Lésions internes
Thorax, abdomen, bassin
Des traumatismes violents sont à l’origine de lésions internes hémorragiques.
Mais un simple coup peut aussi faire saigner comme la rate.
Il est important de connaître les circonstances de l’accident : un choc à grande vitesse ou contraire retrouver un modeste coup au ventre datant de plusieurs jours (rupture de rate en 2 temps).

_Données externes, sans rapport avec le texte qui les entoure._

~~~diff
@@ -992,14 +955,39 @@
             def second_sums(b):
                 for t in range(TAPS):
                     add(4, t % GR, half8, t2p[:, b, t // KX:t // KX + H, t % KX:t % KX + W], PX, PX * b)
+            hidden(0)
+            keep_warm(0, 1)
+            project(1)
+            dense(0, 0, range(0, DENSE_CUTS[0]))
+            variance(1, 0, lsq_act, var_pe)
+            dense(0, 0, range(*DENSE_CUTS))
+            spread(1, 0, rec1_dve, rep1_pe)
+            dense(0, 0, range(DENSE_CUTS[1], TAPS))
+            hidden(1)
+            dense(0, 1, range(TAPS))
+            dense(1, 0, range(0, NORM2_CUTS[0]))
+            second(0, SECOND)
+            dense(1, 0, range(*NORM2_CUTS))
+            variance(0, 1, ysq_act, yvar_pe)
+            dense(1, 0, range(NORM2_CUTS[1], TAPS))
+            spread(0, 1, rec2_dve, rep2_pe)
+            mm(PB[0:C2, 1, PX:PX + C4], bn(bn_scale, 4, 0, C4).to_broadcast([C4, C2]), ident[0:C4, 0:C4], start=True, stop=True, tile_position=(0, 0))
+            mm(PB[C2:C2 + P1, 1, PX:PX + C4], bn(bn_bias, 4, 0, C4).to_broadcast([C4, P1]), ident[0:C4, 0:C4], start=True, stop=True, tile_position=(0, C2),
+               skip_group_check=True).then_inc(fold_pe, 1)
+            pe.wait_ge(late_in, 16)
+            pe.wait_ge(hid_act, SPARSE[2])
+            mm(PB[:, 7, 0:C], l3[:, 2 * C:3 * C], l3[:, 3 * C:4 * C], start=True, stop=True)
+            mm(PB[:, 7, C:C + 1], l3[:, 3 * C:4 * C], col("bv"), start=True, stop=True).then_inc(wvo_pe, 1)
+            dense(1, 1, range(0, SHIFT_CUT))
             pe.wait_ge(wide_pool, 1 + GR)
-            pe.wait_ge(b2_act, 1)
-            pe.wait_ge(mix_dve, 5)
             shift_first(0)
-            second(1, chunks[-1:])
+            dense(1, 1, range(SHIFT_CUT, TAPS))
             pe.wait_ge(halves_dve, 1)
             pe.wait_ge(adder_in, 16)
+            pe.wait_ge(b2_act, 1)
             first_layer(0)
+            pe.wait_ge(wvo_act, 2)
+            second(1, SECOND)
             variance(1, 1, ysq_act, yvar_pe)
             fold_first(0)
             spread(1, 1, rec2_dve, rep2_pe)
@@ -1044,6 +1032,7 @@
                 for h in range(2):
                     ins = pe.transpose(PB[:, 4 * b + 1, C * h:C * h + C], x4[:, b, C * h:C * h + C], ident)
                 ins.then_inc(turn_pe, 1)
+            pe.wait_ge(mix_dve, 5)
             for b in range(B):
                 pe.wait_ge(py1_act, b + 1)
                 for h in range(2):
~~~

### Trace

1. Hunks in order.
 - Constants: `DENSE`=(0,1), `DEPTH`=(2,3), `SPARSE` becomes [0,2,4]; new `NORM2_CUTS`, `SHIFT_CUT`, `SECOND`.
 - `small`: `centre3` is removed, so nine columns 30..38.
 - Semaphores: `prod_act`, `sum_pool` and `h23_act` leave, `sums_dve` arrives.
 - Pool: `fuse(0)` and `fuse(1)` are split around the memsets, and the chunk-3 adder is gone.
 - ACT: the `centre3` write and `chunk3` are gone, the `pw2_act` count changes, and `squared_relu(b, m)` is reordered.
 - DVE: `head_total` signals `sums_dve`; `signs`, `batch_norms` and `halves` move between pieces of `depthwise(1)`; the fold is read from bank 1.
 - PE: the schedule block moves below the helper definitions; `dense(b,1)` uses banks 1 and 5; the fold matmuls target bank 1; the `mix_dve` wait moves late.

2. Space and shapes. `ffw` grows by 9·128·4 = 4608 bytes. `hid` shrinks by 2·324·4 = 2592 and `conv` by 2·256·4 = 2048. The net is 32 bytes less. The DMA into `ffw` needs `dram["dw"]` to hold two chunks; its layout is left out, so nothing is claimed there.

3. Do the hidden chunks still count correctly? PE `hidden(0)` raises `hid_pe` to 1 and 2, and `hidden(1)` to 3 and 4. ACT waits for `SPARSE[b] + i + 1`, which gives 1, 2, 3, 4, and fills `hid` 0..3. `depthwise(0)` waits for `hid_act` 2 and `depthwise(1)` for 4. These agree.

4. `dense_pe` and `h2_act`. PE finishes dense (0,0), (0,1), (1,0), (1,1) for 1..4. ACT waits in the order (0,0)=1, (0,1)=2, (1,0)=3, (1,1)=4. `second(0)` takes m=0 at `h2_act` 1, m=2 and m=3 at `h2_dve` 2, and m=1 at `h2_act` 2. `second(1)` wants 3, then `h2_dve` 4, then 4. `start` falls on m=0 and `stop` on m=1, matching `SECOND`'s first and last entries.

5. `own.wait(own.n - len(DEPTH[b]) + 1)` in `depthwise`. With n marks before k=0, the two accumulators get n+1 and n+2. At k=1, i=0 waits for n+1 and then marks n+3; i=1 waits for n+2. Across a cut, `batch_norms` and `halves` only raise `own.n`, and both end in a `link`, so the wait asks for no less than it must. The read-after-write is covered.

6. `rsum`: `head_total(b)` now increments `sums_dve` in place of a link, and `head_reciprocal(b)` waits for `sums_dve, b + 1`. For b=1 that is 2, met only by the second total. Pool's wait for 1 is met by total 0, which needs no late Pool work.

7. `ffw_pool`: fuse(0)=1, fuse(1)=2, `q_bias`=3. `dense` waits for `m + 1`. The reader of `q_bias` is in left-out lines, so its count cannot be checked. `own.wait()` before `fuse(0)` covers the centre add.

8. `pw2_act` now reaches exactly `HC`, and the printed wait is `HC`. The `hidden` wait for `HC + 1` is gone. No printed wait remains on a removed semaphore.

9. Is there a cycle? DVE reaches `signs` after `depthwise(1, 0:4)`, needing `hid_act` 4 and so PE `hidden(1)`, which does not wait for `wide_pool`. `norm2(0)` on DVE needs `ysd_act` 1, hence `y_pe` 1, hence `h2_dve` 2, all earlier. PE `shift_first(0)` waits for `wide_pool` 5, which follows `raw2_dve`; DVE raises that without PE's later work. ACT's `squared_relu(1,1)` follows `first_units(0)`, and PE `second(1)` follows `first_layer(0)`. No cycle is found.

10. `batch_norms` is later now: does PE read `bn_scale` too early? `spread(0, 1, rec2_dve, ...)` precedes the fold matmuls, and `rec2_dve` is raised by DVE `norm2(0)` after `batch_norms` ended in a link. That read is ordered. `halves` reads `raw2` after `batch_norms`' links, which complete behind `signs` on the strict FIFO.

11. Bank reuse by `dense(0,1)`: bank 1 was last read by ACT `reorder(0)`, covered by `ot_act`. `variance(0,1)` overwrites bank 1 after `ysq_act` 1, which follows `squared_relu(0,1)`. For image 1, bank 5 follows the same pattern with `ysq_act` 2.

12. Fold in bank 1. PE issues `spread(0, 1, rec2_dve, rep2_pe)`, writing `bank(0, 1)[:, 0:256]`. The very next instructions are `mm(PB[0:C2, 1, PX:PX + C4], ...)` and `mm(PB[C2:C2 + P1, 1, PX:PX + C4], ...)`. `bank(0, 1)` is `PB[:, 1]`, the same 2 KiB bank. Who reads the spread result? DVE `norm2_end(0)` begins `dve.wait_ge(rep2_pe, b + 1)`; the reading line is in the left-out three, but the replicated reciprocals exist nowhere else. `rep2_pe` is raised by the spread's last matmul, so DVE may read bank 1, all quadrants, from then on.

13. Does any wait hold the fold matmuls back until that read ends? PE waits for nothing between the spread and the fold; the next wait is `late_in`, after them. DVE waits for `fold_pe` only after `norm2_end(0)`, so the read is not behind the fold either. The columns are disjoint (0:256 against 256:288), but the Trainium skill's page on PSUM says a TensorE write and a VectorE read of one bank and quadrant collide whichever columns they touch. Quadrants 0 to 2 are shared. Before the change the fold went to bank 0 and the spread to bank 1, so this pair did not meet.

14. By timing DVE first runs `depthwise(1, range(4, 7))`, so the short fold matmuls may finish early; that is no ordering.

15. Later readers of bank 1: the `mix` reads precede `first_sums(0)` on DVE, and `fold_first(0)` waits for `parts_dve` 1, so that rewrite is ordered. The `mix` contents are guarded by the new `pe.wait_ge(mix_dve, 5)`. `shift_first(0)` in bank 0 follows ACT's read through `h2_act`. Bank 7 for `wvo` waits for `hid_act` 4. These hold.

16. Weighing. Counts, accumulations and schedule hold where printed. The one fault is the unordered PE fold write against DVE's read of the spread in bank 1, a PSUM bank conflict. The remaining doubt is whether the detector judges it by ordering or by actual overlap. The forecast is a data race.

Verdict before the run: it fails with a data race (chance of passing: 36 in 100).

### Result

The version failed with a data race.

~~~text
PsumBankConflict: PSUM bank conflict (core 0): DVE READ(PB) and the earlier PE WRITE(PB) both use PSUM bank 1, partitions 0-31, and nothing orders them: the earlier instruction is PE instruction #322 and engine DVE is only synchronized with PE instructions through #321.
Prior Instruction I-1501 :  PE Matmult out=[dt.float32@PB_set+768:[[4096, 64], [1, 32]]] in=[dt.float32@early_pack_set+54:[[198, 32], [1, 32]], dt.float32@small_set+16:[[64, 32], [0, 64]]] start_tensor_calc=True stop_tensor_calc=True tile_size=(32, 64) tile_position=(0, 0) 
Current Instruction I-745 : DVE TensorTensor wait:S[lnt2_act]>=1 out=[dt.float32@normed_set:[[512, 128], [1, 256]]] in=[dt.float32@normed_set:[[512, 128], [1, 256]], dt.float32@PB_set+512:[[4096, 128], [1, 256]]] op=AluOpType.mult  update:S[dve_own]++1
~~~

Les 2 complications principales sont la détresse circulatoire et respiratoire.
Le bilan recherchera les signes de choc : comme la pâleur, le pouls rapide et filant, la soif et la chute tensionelle (mais peut rester normale).
La détresse respiratoire (traumatisme thoracique) est facile à diagnostiquer.
L’examen de la région recherchera contusion, plaie, éraflures, éviscération ou douleur provoquée.
Si le blessé urine, vérifier la couleur (sang ? = hématurie).
En attendant l’arrivée d’une équipe médicale, on pratiquera les gestes habituels.
Le blessé sera rassuré, oxygéné, installé à plat dos et au besoin jambes surélevés.
Notions de base
Niveau d’acquisition et limites d’exigence:
L’enseignement en physiopathologie doit être suffisant pour permettre au candidat d’identifier les signes d’alerte afin de mettre en œuvre les procédures d’urgence adaptées, sans entrer cependant dans un niveau de détails trop important afin de rester dans le cadre des missions de l’ambulancier.
Notions d’anatomie
◁ Revoir anatomie cage thoracique
◁ Revoir anatomie intérieur thorax
◁ Revoir anatomie de l’abdomen
- Anatomie
- Thorax
- Abdomen
- Bassin
De gros organes généralement bien vascularisés (plein de sang) sont à l’intérieur de :
- cage thoracique ou thorax
- abdomen ou ventre
- bassin
La cage thoracique est constituée de 12 cotes avec le sternum devant.
Les 11 et 12 ème ne rejoignent pas le sternum.
L’intérieur du thorax contient:
les poumons
le coeur
les bronches
les gros vaisseaux
En résumé plein d’organes vitaux contenant une grande partie du sang de la circulation.
Sous les côtes à droite il y a le foie et la rate à gauche.
2 organes plein de sang.
Tous les viscères (intestin, colon) sont aussi très bien vascularisés et peuvent aussi saignés.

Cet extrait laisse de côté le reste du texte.